# ABOUT THIS TASK
With the material below, print exactly the lines between the line holding "952.55, 950.5 us |" and the line holding "- The wait for", inclusive. Add nothing else.

━━ GIVEN RECORDS ━━

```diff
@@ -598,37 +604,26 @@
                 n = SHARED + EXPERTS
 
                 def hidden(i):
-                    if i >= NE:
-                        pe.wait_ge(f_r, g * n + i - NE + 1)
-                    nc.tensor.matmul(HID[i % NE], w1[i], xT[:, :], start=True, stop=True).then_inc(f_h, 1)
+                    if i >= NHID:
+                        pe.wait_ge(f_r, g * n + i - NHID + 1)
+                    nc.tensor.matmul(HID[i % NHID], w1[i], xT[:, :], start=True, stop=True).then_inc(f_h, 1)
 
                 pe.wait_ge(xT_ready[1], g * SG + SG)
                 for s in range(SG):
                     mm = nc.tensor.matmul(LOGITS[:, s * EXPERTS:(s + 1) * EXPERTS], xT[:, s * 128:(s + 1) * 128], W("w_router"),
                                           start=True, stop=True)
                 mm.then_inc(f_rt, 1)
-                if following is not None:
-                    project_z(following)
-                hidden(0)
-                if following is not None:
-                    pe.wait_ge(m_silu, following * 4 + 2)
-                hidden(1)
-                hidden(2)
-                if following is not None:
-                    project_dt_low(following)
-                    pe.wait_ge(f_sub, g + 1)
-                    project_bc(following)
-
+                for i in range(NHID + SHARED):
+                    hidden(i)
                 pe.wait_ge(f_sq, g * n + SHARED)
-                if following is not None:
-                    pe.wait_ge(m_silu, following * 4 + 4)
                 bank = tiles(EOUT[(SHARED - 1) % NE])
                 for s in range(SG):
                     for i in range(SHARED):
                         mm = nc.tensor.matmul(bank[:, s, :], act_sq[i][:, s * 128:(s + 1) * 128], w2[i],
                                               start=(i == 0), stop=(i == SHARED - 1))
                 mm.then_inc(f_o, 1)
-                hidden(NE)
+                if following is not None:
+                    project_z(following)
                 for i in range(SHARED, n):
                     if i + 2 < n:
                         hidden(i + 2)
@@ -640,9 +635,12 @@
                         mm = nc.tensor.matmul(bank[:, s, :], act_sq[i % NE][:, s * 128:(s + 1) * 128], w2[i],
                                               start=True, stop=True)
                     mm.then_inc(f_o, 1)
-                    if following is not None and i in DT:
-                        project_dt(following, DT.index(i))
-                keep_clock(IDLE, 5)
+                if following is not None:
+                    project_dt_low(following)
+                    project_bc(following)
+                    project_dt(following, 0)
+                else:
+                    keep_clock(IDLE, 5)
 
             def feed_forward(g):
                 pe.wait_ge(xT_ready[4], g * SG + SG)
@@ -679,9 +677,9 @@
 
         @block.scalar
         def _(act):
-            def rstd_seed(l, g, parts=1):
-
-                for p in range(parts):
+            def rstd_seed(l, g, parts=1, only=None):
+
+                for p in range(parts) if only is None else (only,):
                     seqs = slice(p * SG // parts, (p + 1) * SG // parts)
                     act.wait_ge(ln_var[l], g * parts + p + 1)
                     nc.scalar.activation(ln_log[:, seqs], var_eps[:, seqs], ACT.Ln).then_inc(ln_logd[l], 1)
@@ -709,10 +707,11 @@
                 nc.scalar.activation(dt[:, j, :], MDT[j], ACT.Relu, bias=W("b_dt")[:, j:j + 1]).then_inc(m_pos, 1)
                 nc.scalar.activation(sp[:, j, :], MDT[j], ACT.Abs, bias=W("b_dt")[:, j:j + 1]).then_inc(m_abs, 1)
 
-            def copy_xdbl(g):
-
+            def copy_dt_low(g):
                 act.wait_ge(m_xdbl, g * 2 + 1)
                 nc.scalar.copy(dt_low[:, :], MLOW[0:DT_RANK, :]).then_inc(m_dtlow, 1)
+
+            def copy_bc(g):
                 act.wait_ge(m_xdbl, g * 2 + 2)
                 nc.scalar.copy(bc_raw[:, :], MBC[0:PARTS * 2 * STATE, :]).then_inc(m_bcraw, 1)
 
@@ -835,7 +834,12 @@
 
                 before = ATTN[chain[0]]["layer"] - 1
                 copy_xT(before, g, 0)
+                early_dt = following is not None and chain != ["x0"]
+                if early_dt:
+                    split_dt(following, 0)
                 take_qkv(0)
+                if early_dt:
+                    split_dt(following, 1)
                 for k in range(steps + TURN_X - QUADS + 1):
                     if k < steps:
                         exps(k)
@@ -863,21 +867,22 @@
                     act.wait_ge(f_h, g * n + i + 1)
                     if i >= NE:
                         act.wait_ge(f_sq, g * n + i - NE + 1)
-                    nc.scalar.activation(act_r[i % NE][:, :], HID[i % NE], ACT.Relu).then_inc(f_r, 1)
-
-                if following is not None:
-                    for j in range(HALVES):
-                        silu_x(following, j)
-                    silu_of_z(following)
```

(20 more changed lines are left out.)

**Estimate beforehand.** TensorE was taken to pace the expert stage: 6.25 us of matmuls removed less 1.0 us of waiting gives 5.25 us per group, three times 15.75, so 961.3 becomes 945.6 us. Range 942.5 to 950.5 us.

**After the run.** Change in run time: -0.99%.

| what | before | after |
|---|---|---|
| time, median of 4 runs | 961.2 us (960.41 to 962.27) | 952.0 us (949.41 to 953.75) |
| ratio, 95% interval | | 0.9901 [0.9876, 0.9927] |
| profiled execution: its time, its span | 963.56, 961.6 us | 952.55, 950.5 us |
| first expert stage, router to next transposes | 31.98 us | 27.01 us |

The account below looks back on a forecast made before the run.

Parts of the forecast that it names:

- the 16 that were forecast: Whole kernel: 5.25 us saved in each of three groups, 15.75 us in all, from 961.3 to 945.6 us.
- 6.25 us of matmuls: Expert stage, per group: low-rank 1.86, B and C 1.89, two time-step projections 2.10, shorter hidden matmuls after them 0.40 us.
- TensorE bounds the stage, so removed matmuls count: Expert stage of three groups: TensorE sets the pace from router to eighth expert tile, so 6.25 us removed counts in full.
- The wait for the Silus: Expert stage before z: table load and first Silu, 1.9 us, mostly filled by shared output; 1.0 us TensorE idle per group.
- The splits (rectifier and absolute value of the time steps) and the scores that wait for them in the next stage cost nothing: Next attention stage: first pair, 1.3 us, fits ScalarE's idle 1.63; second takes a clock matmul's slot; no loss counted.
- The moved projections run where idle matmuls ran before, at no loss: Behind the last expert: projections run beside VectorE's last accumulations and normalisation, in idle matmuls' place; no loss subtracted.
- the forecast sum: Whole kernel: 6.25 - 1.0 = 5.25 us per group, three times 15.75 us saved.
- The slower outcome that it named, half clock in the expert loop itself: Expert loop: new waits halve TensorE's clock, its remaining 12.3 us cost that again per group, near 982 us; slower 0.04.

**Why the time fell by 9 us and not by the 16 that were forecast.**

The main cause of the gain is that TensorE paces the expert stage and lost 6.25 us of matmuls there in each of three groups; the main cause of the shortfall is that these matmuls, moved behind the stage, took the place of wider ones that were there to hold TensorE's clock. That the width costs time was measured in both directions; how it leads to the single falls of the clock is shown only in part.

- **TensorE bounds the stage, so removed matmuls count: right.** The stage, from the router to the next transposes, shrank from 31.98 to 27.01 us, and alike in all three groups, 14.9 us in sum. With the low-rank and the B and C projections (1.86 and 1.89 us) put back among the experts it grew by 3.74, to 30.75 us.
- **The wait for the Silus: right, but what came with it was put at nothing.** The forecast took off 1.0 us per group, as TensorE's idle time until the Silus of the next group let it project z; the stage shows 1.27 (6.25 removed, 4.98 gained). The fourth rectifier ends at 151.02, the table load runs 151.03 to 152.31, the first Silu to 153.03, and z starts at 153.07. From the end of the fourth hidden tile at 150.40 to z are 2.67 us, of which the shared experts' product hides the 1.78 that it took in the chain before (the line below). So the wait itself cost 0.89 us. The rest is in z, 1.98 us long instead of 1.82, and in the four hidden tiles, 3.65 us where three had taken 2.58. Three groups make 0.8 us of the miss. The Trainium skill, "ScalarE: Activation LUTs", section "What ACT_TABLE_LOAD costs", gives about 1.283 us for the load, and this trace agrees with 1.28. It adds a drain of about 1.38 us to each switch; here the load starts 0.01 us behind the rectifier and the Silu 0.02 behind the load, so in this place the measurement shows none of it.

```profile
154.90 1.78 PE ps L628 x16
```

━━━

# ANSWER FOR THE TASK
| profiled execution: its time, its span | 963.56, 961.6 us | 952.55, 950.5 us |
| first expert stage, router to next transposes | 31.98 us | 27.01 us |

The account below looks back on a forecast made before the run.

Parts of the forecast that it names:

- the 16 that were forecast: Whole kernel: 5.25 us saved in each of three groups, 15.75 us in all, from 961.3 to 945.6 us.
- 6.25 us of matmuls: Expert stage, per group: low-rank 1.86, B and C 1.89, two time-step projections 2.10, shorter hidden matmuls after them 0.40 us.
- TensorE bounds the stage, so removed matmuls count: Expert stage of three groups: TensorE sets the pace from router to eighth expert tile, so 6.25 us removed counts in full.
- The wait for the Silus: Expert stage before z: table load and first Silu, 1.9 us, mostly filled by shared output; 1.0 us TensorE idle per group.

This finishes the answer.